У всего есть имя. У каждой твари на земле, у живого и неживого, и у самой земли, и у других, крутящихся в тёмном пустом пространстве космоса небесных тел, у всего видимого и невидимого, у всего того, что было, есть и будет когда-нибудь, у предполагаемого и воображаемого и даже у невообразимого есть имя. Есть, конечно, есть, только пока до него доберёшься, пока проступит оно через туман неузнанного, пока дотянешься через бездну непознанного...
Что за наказание такое выпало человеку: всё описать, каталогизировать, отнести туда или сюда, соотнести, сопоставить, выделить и пришпилить табличку названия. Назвать как-то. То есть, человек заранее предполагает, что если ему удалось что-то назвать, то оно – это названное им, – откликнется на зов.
Вот собаки, например, у них тоже есть свой язык, язык запахов и в одной из умных книжек, которой он не запомнил, Авруцкому довелось  прочесть, что собаки различают до 25000 запахов и это язык, которым мир разговаривает с собакой.
 – Стоп, стоп, – оборвал себя  тогда Авруцкий,  – что же каждая собака уже рождается с такими способностями к своему индивидуальному языку? Ведь ни передать его, ни обучить кого-нибудь этому языку она никогда не сможет. Получается, что сколько на свете собак, столько и языков. И переживание каждого акта познания для каждой собаки неповторимо, уникально.

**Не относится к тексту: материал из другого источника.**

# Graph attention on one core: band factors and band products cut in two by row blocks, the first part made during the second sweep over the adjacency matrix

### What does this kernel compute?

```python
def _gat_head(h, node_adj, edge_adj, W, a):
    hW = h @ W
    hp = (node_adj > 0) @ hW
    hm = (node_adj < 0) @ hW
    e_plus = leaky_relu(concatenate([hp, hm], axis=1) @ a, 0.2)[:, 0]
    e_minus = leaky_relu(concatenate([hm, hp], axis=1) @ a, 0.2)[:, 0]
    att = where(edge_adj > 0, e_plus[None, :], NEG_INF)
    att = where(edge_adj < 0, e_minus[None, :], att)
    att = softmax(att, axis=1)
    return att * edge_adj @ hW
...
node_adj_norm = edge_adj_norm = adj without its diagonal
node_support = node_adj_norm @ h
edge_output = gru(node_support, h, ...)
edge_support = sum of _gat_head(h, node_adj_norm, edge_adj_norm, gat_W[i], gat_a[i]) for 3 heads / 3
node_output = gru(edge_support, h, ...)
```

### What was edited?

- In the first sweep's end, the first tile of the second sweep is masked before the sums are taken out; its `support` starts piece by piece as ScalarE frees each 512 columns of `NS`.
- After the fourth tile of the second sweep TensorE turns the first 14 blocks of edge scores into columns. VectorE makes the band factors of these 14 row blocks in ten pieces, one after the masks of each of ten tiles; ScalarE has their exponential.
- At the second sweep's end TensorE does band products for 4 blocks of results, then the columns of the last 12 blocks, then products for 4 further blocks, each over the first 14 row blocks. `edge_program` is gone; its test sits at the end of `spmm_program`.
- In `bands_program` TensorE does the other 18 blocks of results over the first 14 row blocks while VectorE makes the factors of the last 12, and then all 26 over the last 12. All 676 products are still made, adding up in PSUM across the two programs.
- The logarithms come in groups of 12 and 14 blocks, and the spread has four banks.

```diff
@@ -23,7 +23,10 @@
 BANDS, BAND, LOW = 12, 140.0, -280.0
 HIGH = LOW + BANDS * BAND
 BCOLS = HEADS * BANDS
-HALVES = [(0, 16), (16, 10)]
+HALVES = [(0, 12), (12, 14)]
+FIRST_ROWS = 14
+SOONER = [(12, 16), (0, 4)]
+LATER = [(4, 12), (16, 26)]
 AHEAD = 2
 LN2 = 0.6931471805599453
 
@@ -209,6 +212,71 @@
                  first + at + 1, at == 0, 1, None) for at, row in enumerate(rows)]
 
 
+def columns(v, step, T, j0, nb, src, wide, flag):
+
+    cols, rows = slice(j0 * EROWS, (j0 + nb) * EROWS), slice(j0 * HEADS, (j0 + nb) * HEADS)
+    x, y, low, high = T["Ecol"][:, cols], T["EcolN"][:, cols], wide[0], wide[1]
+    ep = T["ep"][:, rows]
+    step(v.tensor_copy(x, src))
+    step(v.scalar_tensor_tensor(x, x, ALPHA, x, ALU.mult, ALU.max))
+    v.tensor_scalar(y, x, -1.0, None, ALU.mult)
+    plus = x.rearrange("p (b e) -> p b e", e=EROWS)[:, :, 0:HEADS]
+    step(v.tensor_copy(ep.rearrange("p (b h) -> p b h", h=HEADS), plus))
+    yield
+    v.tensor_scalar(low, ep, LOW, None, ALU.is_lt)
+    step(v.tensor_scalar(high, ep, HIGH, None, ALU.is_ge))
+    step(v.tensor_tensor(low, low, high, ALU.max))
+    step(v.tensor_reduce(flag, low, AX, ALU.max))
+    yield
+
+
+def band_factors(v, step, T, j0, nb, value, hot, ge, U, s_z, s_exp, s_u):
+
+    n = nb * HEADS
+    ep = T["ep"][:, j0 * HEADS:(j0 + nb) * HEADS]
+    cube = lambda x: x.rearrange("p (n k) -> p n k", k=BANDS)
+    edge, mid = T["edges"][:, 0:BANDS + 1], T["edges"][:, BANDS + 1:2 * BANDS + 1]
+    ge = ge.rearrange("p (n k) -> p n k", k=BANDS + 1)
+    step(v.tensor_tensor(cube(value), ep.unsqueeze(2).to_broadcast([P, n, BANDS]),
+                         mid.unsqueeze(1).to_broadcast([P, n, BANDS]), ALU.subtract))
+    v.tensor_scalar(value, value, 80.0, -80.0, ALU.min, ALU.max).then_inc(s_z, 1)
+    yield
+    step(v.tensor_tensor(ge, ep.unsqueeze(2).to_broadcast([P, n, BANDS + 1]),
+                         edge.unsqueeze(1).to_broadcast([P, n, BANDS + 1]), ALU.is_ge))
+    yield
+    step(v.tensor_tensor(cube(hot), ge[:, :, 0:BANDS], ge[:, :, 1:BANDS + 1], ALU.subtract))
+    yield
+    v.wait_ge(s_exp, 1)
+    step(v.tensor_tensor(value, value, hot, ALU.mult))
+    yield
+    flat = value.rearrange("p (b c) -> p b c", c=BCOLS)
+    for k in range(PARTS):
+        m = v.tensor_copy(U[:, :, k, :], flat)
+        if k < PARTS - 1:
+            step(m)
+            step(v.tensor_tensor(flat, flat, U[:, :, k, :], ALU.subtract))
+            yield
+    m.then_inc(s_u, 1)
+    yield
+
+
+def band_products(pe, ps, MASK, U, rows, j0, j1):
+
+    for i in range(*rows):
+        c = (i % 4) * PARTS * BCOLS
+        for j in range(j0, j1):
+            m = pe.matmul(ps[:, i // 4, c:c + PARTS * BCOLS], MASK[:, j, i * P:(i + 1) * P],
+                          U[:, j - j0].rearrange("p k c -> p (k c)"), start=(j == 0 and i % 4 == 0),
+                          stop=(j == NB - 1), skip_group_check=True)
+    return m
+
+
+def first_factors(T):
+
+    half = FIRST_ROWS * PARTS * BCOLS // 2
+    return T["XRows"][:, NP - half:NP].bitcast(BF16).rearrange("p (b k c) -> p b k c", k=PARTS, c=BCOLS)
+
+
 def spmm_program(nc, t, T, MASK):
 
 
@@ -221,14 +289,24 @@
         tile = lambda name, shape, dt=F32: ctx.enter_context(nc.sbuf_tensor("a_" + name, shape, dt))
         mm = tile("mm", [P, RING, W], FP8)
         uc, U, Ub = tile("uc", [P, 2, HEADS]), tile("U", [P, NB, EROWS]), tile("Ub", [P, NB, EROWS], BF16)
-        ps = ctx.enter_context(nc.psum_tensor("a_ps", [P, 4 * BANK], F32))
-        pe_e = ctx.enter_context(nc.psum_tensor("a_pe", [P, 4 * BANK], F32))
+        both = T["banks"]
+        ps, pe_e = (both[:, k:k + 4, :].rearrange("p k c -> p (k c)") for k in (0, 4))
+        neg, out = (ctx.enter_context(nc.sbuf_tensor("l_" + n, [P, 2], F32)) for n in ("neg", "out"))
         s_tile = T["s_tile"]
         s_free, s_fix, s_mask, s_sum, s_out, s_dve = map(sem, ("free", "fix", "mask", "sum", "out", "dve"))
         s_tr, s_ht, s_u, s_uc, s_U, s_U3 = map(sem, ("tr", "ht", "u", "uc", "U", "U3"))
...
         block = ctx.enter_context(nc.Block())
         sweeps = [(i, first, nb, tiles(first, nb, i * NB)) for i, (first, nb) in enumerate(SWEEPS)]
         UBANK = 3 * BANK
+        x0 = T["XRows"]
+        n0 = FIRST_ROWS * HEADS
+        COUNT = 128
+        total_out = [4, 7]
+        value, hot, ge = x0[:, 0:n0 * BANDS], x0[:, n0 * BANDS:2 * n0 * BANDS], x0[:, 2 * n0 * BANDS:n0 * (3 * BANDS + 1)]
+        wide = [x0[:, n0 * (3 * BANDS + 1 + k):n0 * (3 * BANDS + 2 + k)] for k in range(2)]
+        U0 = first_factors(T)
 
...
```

Вот и мистическое озарение у людей также неповторимо, индивидуально и по сути своей непередаваемо. Что-то подобное, наверное, чувствуют волки, когда воют на луну, какую-то потребность выразить то невыразимое, что носят они в себе и с чем уйдут когда-нибудь в ночь, в беспамятство, так и не поведав об этом миру.
 Авруцкому тоже хотелось выть по ночам, выть от невозможности высказать то, что мучило его, от того, что приоткрылось ему.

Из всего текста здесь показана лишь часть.